Saat ini, ketika jumlah jemaah haji semakin bertambah, sementara pengembangan fasilitas di situs-situs haji seperti Arafah, Muzdalifah, dan Mina belum sepenuhnya memadai, kesempitan wawasan fikih haji seharusnya tidak lagi terjadi.
Kejadian luar biasa sering kali muncul tanpa diduga selama pelaksanaan haji. Misalnya, pada puncak wukuf di Arafah tanggal 9 Zulhijah lalu, sebagian jemaah tidak kebagian tenda karena keterbatasan kapasitas. Kementerian Haji Arab Saudi kemudian mengevakuasi mereka ke tenda cadangan milik kerajaan. Malam harinya, mereka langsung dipindahkan (tanazul) ke hotel, tanpa harus mabit di Muzdalifah dan Mina. Beberapa jemaah merasa ragu atas keabsahan hajinya dan bertanya, “Harus bayar Dam?”
Ada juga jemaah yang terpaksa berjalan kaki dari Muzdalifah ke Mina karena bus tak kunjung tiba, hingga kakinya melepuh. Setelah melempar jumrah Aqabah, mereka memilih istirahat di hotel dan tidak mabit di Mina. Lagi-lagi, ada pembimbing ibadah yang berkata, “Bayar Dam.”

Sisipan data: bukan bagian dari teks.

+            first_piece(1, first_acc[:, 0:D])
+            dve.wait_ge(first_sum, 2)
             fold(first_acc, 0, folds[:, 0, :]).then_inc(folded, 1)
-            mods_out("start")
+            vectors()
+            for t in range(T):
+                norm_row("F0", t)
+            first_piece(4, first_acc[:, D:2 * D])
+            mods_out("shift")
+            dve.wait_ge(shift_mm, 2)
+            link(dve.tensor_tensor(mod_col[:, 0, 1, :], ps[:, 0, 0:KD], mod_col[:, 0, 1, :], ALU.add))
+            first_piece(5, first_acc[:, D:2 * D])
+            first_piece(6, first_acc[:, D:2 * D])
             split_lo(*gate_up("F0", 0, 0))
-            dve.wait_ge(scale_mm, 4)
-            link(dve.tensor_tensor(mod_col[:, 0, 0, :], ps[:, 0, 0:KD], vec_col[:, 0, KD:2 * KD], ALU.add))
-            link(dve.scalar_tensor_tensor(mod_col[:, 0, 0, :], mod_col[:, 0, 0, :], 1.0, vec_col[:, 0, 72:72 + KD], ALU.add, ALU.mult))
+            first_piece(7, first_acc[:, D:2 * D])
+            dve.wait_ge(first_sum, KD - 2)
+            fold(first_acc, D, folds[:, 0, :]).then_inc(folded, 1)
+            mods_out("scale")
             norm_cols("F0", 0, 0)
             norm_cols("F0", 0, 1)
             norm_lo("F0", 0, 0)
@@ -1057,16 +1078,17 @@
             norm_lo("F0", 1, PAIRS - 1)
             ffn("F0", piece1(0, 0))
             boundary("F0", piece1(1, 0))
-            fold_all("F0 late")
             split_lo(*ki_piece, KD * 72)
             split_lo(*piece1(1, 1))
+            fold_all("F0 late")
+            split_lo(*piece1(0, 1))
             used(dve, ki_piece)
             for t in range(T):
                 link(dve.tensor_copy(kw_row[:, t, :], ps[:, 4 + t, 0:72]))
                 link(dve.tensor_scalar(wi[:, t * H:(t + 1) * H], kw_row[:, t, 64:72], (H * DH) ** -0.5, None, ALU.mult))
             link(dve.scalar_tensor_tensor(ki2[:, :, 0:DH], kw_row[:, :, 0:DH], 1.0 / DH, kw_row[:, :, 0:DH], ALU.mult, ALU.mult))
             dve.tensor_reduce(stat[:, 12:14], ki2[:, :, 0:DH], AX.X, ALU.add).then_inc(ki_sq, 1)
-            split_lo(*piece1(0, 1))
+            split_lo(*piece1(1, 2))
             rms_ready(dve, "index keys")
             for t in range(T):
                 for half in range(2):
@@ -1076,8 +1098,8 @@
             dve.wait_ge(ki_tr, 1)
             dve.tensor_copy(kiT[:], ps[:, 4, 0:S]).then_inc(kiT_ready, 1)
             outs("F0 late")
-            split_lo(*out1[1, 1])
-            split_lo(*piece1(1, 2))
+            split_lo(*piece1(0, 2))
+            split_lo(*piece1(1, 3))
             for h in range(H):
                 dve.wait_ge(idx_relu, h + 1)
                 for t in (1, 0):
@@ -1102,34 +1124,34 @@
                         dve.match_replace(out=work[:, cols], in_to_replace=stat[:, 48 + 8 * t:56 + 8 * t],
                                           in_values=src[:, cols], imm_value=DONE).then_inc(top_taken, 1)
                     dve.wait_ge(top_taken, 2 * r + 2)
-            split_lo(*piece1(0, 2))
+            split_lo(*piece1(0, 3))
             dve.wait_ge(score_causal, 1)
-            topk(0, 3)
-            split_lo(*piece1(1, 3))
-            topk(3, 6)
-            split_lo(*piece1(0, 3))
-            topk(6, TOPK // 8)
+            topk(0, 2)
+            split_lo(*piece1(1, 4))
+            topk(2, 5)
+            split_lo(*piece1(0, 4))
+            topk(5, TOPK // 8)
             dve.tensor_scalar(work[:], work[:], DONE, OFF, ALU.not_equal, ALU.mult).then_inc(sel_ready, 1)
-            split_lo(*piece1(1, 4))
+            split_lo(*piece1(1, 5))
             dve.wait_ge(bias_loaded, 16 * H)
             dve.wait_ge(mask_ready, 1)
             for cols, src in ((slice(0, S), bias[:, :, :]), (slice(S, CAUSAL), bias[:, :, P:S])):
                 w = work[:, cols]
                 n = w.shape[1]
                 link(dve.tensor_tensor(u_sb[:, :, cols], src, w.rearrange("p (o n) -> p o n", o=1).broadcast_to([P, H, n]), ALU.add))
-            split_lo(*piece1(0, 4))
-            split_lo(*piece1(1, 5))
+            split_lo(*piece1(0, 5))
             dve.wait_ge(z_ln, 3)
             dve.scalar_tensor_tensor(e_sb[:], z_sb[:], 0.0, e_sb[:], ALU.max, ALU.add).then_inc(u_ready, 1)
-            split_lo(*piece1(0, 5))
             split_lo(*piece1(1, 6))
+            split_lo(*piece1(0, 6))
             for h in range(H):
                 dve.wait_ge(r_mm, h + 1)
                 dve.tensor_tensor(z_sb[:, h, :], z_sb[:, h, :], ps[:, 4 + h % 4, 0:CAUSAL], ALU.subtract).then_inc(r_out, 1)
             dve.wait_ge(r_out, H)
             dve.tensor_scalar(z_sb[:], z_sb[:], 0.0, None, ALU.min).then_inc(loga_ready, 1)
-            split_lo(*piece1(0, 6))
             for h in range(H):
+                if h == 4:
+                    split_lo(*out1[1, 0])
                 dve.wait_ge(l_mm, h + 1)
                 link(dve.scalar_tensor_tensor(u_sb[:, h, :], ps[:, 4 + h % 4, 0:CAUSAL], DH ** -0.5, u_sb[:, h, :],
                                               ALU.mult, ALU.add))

Lebih parah lagi, banyak jemaah yang memaksakan diri melempar jumrah meskipun kondisi kesehatannya tidak memungkinkan, bahkan mengancam jiwa. Ada ustadz yang berkomentar, “Hajinya tidak sempurna.” Padahal, melempar jumrah dapat diwakilkan (badal) kepada orang lain jika kondisi fisik tidak memungkinkan.
Inilah tugas para pemimpin agama, kyai, dan ustadz untuk memberikan pemahaman kepada jemaah agar tidak ragu menjalani fikih haji yang memudahkan (taysir ), meski bukan berarti menggampangkan (tasahhul ). Dalam kasus seperti di atas, jemaah tidak perlu ragu bahwa ada ulama yang berpendapat mabit di Muzdalifah dan/atau Mina hukumnya sunnah, sehingga tidak wajib membayar Dam.
Di tengah kompleksitas pelaksanaan haji yang luar biasa (extraordinary ), prinsip utama yang harus diutamakan adalah nilai-nilai kemanusiaan: menjaga jiwa (hifz al-nafs ), mengurai kesulitan (taysir al-masyaqqah ), dan menghilangkan ancaman (izalat al-darar ).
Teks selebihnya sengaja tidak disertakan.